The company issued an equity incentive plan, which included executives and core technical personnel
On June 3, the company issued a restricted stock incentive plan (draft). The plan is to grant 3.533,800 restricted shares, accounting for 1.54% of the company's total share capital. Of these, 88.68% of the total number of shares granted under the first-time grant plan is reserved for 11.32%. The award price is 10.61 yuan/share. The initial incentive targets were company executives (1 Vice President of India+4 Vice President of China) + core technical personnel (203 people), who were granted 19.12%/69.55% of total equity, respectively.
The purpose of this stock incentive plan is to further enhance the cohesion of employees, team stability, and effectively stimulate the motivation of the management team.
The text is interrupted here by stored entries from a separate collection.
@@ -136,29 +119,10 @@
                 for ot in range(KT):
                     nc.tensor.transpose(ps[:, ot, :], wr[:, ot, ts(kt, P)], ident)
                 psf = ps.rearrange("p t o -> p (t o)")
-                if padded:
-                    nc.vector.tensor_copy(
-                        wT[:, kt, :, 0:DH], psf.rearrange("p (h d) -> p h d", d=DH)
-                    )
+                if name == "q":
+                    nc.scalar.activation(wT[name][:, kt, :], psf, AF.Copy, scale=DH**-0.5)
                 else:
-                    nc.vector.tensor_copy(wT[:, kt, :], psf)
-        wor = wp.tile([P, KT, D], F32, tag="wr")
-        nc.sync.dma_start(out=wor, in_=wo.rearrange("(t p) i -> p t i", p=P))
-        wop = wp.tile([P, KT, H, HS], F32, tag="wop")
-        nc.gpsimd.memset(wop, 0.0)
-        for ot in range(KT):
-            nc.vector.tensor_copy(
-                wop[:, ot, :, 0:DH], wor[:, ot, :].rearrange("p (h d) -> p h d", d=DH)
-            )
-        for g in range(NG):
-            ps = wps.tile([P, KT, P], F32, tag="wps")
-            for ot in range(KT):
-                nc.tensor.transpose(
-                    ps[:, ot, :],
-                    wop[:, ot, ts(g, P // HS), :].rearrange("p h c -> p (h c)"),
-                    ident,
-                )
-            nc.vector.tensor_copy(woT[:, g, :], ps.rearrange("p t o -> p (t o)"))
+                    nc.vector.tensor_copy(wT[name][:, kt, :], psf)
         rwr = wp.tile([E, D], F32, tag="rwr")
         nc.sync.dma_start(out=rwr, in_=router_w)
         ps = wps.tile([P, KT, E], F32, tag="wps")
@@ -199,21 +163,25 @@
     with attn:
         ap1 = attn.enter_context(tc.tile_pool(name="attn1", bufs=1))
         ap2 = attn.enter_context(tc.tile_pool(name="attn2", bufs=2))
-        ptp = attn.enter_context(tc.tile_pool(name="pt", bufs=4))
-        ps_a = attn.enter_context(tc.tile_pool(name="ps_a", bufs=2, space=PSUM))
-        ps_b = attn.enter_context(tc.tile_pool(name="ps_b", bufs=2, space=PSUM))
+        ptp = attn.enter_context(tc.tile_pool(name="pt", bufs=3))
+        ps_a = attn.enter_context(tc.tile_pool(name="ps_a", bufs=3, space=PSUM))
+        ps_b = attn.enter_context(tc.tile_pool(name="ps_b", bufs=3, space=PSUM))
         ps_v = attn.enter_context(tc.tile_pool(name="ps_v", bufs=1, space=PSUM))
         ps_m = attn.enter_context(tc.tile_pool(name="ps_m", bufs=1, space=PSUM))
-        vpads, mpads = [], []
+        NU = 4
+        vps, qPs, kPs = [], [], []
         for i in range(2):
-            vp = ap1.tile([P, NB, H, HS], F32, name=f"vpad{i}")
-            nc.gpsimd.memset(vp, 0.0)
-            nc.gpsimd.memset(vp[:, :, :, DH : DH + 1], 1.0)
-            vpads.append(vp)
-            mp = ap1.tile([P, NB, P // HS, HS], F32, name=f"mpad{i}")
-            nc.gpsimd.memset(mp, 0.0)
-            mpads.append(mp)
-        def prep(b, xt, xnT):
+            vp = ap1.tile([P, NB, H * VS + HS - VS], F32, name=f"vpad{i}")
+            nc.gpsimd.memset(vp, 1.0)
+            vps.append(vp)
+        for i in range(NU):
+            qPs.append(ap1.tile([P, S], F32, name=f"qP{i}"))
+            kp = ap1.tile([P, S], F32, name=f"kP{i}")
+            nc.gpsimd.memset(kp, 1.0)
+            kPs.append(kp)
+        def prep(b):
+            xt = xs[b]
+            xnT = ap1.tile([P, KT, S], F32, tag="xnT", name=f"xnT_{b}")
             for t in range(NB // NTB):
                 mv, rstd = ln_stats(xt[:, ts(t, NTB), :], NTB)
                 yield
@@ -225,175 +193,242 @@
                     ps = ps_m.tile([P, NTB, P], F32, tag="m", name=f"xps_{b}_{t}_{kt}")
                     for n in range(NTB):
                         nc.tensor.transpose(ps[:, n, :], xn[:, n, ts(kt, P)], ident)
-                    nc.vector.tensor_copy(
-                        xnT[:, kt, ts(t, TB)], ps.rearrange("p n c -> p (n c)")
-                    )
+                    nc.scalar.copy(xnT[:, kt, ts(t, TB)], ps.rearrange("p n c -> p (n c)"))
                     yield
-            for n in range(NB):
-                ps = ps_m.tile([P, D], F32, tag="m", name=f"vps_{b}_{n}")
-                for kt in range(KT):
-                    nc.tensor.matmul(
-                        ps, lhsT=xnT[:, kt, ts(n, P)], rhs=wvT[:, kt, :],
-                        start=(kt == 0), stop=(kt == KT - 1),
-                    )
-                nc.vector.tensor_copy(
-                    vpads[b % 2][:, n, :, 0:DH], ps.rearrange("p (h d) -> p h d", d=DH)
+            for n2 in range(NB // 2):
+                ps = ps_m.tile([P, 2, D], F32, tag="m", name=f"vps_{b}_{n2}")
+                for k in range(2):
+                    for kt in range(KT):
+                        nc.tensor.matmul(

We keep our profit forecast unchanged. We expect the company's 2024-2026 net profit to mother of 2.8/38,466 million yuan, yoy +48.7%/+35.9%/+22.5%, corresponding EPS 1.22/1.66/2.03 yuan. The current stock price corresponds to PE 18.2/13.4/10.9 times, maintaining a “buy” rating.
The high exercise goal shows confidence. Appointing two executives to help high quality and rapid growth incentive assessment requirements: 2024-2026 revenue of 13.05/16.31/2,039 billion yuan, yoy +56%/+25%, or net profit (excluding equity incentive expenses) of 2.73/3.28/ 393 million yuan, yoy +50%/+20%/+20%. Company-level attribution is based on 80% completion rate of performance targets for each year. The two indicators are sufficient to meet one of them. According to the 80% completion rate, revenue for 2024/2026 was not less than $1,044/13.05/1,631 million yuan, yoy +25%/25% +, or net profit deducted for the same period not less than 2.18/2.62/314 million yuan, yoy +20%/+20%. The three-year ownership ratio was 40%/30%/30%, respectively.
Incentive fee amortization: It is estimated that the 2024/2025/2026/2026/2027 amortization will be 1064.33/1290.95/634.77/1.8263 million yuan. Personnel recruitment: The company reviewed and approved the appointment of Mr. Zheng Min and Mr. Deng Meng as the company's deputy general manager. Zheng Min has been the company's vice president of human resources since July 2023. He has worked for Lanben Technology, Red Star Macalline, Tencent, etc. Since March 2024, Deng Meng has been the company's chief digital strategy officer, and has worked for NetEase, Alibaba, Reed Exhibitions Group, etc. The two executives each have rich backgrounds in human resources and digital strategy.
The short-term boom is good, benefiting from Chinese companies going overseas in the medium term. Long-term transformation and professional exhibitions shape global competitiveness. According to Baidu Search Index, the “International Exhibition” search index yoy +179% from January to May 2024, and the popularity continues.
Domestic companies actively participate in the exhibition to explore new opportunities to go overseas, and the company's “shipbuilding” service is expected to fully benefit them when going overseas. Currently, the company's position in global exhibitions is expected to accelerate from comprehensive exhibitions to professional fission superposition with digital support.
Risk warning: international tension, macroeconomic fluctuations, booth sales falling short of expectations, etc.